SQL DATEDIFF
“How long has it been since this customer last ordered with us?”
“What is the average number of days to conversion?”
Business users will have these questions, data people will have to answer these questions, and the only way to solve them is by calculating the time between two different dates. Luckily, there’s a handy DATEDIFF function that can do that for you.
The DATEDIFF function will return the difference in specified units (ex. days, weeks, years) between a start date/time and an end date/time. It’s a simple and widely used function that you’ll find yourself using more often than you expect.
DATEDIFF is a little bit like your favorite pair of socks; you’ll usually find the first one easily and feel like the day is going to be great. But for some reason, the matching sock requires a little digging in the drawer. DATEDIFF is this pair of socks—you’ll inevitably find yourself Googling the syntax almost every time you use it, but you can’t go through your day without using it.
This page will go over how to use the DATEDIFF function across different data warehouses and how to write more standardized DATEDIFF functions using a dbt macro (or successfully find your socks as a pair in one go).

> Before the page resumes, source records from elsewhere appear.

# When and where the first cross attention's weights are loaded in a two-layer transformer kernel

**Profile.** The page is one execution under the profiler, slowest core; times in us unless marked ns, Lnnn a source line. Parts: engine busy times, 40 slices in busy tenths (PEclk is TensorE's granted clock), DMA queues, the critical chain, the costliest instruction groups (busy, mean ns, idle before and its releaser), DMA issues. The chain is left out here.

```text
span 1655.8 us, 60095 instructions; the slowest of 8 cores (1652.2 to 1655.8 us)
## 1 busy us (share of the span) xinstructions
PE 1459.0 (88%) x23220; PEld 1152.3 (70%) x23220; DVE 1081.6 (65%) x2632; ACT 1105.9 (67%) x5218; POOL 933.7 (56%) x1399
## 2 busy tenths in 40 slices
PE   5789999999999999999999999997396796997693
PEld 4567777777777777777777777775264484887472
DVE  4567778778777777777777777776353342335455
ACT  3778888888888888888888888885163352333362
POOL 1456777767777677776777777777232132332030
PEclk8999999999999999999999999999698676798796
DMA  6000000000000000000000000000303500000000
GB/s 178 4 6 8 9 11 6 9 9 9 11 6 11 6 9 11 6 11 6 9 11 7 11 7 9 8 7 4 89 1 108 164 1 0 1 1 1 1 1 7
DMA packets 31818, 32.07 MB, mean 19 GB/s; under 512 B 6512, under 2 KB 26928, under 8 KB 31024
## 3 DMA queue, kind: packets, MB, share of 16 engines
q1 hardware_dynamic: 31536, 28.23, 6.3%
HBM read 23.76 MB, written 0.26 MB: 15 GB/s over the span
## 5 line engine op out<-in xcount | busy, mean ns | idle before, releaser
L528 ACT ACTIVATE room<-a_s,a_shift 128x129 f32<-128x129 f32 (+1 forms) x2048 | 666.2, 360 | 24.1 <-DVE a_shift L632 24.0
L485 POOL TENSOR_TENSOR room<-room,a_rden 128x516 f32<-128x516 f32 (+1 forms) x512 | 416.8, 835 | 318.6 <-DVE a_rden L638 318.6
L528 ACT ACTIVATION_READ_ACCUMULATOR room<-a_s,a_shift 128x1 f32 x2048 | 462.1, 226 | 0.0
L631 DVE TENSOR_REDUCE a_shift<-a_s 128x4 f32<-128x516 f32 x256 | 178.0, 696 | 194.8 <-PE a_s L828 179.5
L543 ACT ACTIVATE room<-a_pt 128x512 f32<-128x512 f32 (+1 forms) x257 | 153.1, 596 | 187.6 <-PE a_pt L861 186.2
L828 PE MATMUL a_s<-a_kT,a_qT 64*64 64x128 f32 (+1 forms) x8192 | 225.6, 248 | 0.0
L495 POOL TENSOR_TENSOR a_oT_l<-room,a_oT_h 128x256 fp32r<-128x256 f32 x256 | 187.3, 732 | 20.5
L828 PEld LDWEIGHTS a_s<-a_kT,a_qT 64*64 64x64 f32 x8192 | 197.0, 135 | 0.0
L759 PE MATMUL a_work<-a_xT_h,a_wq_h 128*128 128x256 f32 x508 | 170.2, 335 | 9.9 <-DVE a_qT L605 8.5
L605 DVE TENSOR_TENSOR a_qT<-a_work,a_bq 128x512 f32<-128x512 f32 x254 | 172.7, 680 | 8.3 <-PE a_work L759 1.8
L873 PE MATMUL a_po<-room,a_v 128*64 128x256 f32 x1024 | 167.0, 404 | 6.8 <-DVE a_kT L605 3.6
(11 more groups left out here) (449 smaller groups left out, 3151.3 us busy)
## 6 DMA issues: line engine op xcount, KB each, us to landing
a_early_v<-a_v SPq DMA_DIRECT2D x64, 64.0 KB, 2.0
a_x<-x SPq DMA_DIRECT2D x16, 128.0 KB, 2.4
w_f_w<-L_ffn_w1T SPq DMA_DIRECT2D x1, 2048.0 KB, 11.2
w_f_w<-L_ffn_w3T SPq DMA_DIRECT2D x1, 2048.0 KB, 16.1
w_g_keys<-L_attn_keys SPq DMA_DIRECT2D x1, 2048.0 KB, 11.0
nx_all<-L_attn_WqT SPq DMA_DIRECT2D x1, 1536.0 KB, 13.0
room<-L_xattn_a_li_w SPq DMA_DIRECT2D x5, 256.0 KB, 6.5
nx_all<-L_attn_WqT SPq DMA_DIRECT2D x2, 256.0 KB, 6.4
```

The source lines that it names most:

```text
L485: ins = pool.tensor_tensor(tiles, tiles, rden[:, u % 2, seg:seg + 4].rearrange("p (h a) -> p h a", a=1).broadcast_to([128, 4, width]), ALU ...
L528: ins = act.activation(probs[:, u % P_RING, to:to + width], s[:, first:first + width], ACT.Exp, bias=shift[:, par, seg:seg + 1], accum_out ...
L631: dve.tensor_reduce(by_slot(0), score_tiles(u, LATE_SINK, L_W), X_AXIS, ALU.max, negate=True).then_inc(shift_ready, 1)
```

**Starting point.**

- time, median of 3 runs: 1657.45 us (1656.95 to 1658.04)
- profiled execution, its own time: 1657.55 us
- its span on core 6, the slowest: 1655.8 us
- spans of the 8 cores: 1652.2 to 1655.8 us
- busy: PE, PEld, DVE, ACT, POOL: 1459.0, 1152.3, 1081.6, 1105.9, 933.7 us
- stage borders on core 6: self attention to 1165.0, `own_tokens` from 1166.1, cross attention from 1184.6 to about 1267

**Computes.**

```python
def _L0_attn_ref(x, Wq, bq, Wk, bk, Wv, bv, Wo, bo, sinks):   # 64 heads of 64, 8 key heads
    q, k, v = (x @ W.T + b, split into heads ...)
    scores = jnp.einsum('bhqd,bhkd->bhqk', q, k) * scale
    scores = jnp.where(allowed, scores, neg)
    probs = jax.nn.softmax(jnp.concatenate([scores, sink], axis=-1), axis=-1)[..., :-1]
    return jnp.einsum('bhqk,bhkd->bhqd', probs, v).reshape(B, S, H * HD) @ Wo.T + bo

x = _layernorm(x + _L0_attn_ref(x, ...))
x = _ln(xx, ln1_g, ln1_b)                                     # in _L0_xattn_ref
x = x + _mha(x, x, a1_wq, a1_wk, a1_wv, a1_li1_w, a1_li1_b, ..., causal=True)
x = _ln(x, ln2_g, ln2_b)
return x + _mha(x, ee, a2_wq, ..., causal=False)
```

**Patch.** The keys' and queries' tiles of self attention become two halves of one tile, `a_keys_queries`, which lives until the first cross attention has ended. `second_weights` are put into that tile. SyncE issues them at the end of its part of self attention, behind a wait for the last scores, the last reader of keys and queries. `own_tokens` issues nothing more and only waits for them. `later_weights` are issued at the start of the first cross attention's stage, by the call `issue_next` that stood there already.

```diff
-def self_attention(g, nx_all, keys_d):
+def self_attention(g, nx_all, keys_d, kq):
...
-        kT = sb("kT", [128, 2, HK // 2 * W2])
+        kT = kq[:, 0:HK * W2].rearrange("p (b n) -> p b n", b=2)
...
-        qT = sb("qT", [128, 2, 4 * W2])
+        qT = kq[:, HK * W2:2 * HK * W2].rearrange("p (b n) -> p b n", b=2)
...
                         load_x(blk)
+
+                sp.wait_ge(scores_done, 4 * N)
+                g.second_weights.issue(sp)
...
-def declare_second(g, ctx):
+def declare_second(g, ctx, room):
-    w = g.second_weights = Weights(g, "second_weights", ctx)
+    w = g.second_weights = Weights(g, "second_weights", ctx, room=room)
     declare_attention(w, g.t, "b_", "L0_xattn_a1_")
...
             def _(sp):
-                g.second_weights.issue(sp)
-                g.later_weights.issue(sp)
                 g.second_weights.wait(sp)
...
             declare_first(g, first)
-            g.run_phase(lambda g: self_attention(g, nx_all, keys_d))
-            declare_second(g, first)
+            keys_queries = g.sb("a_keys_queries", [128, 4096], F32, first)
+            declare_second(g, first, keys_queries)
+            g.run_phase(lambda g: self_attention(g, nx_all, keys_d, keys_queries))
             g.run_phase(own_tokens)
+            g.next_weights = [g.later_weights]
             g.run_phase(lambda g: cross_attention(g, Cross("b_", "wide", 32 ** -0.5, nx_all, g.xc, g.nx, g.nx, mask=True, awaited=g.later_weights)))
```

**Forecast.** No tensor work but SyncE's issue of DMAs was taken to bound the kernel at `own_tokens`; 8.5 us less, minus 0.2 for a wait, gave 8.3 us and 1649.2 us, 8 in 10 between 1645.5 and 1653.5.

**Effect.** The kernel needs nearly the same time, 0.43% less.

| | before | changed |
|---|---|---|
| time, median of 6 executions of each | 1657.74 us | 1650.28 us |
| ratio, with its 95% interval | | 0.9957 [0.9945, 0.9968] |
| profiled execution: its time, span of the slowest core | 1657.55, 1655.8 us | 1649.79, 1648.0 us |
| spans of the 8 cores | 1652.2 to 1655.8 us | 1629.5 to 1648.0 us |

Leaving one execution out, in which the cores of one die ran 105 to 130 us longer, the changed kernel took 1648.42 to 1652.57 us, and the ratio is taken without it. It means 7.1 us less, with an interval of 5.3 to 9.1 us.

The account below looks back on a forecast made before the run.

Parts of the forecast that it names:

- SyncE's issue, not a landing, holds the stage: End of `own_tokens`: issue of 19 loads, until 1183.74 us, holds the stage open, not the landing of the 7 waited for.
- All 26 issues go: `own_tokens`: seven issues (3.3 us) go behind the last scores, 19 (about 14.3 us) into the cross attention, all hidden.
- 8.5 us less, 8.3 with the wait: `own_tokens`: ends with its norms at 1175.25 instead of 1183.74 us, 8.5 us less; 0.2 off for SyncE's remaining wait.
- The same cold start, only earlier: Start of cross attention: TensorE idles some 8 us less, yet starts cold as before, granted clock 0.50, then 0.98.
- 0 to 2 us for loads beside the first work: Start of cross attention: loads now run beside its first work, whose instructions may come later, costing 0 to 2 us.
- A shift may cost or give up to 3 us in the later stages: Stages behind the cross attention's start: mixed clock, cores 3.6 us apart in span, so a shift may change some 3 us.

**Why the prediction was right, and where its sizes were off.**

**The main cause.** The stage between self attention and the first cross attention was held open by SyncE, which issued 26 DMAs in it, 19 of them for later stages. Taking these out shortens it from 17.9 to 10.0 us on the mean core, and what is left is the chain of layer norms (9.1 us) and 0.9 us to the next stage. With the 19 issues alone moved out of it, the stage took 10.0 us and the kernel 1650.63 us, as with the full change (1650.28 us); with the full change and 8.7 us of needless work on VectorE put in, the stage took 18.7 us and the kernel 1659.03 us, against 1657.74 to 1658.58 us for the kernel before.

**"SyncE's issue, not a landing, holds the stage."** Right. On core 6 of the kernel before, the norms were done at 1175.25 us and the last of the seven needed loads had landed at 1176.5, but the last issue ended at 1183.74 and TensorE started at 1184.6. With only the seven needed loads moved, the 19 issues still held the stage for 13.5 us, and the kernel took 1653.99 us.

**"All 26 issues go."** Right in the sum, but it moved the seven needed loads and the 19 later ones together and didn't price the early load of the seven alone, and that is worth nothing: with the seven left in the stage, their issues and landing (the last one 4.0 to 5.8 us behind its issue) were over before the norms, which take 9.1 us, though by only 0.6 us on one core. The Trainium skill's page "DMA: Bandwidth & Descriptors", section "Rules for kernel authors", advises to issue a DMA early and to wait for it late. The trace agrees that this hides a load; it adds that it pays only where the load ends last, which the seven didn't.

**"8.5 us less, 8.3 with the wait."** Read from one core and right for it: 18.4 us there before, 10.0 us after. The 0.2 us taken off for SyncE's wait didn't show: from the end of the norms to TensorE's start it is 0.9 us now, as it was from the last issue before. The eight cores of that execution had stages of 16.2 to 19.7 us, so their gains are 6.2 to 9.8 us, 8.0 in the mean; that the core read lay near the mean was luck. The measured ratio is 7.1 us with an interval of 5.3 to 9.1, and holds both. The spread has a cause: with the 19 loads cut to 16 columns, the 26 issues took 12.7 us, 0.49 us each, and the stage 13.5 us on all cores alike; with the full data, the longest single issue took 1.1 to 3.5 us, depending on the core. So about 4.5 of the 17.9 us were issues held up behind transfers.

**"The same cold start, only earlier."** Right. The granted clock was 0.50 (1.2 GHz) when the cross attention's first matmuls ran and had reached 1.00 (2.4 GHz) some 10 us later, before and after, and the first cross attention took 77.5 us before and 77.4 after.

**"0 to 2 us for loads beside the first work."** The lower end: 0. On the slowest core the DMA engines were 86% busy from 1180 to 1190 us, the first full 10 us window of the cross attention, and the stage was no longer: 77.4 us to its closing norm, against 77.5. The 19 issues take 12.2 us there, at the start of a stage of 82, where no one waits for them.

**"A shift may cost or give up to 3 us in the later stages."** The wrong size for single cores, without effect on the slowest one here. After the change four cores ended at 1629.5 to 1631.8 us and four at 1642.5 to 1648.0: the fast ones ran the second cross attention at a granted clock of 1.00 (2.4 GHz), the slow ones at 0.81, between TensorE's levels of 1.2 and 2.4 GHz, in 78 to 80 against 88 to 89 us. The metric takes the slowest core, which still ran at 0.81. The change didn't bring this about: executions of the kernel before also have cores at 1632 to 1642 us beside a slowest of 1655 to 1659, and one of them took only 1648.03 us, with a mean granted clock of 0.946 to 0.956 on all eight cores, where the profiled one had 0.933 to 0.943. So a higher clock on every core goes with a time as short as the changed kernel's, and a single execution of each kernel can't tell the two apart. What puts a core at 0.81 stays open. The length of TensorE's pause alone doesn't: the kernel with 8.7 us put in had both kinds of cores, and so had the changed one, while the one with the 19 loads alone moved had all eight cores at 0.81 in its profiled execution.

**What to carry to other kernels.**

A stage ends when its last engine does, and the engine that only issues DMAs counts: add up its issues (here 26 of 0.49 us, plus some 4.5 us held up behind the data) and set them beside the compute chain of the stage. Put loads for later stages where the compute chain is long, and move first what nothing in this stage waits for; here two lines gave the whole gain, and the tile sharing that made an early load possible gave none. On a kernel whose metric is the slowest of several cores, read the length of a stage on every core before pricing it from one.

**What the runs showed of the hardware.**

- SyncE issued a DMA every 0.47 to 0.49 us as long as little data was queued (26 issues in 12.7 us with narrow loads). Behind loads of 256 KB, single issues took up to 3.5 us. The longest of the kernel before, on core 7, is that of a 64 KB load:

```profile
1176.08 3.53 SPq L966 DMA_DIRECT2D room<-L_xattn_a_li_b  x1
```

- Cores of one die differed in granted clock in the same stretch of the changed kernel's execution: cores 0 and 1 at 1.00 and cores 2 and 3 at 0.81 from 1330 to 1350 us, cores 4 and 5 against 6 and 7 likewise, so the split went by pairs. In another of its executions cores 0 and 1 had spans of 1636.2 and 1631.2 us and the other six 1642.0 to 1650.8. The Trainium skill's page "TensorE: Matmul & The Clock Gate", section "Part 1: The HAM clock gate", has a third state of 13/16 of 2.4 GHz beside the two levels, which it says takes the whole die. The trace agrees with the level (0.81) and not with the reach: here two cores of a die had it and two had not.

How to use the DATEDIFF function
For the DATEDIFF function, there are three elements, or arguments, passed in:
- The date part: This is the days/months/weeks/years (unit) of the difference calculated
- The first (start) date/time
- The second (end) date/time
The DATEDIFF function can be used in SELECT statements and WHERE clauses.
Most, if not all, modern cloud data warehouses support some type of the DATEDIFF function. There may be some minor differences between the argument order and function name for DATEDIFF across data warehouses, but the functionality very much remains the same.
Below, we’ll outline some of the slight differences in the implementation between some data warehouses.
SQL DATEDIFF function syntax in Snowflake, Databricks, and Redshift
The syntax for using the DATEDIFF function in Snowflake and Amazon Redshift, and Databricks looks like the following:
datediff(<date part>, <start date/time>, <end date/time>)
A note on Databricks: Databricks additionally supports a separate DATEDIFF function that takes only two arguments: a start date and an end date. The function will always return the difference between two dates in days.
DATEDIFF in Google BigQuery
The syntax for using the DATEDIFF function in Google BigQuery looks like the following:
- Unlike in Snowflake, Amazon Redshift, and Databricks where the
<date part>
is passed as the first argument, the<date part>
is passed in as the last argument in Google BigQuery. - Google BigQuery also calls the function DATETIME_DIFF with an additional underscore separating the function name. This is on par with Google BigQuery’s preference to have underscores in function names.
- The DATETIME_DIFF arguments are datetimes, not dates; Snowflake, Redshift, and Databricks’ DATEDIFF functions support multiple date types such as dates and timestamps. BigQuery also supports a separate DATE_DIFF function that will return the difference between two date types, unlike the DATETIME_DIFF that only supports the datetime type.
A hero in the shadows: The DATEDIFF dbt macro!
You may be able to memorize the syntax for the DATEDIFF function for the primary data warehouse you use. What happens when you switch to a different one for a new job or a new data stack? Remembering if there’s an underscore in the function name or which argument the <date part>
is passed in as is… no fun and leads to the inevitable, countless “datediff in bigquery” Google searches.
Luckily, dbt-core has your back! dbt Core is the open source dbt product that helps data folks write their data transformations following software engineering best practices.
Adapters support cross-database macros to help you write certain functions, like DATE_TRUNC and DATEDIFF, without having to memorize sticky function syntax.
Using the DATEDIFF macro, you can calculate the difference between two dates without having to worry about finicky syntax. Specifically, this means you could successfully run the same code across multiple databases without having to worry about the finicky differences in syntax.
Using the jaffle shop, a simple dataset and dbt project, we can calculate the difference between two dates using the dbt DATEDIFF macro:
select
*,
{{ datediff("order_date", "'2022-06-09'", "day") }}
from {{ ref('orders') }}
This would return all fields from the orders table and the difference in days between order dates and June 9, 2022.
Under the hood, this macro is taking your inputs and creating the appropriate SQL syntax for the DATEDIFF function specific to your data warehouse.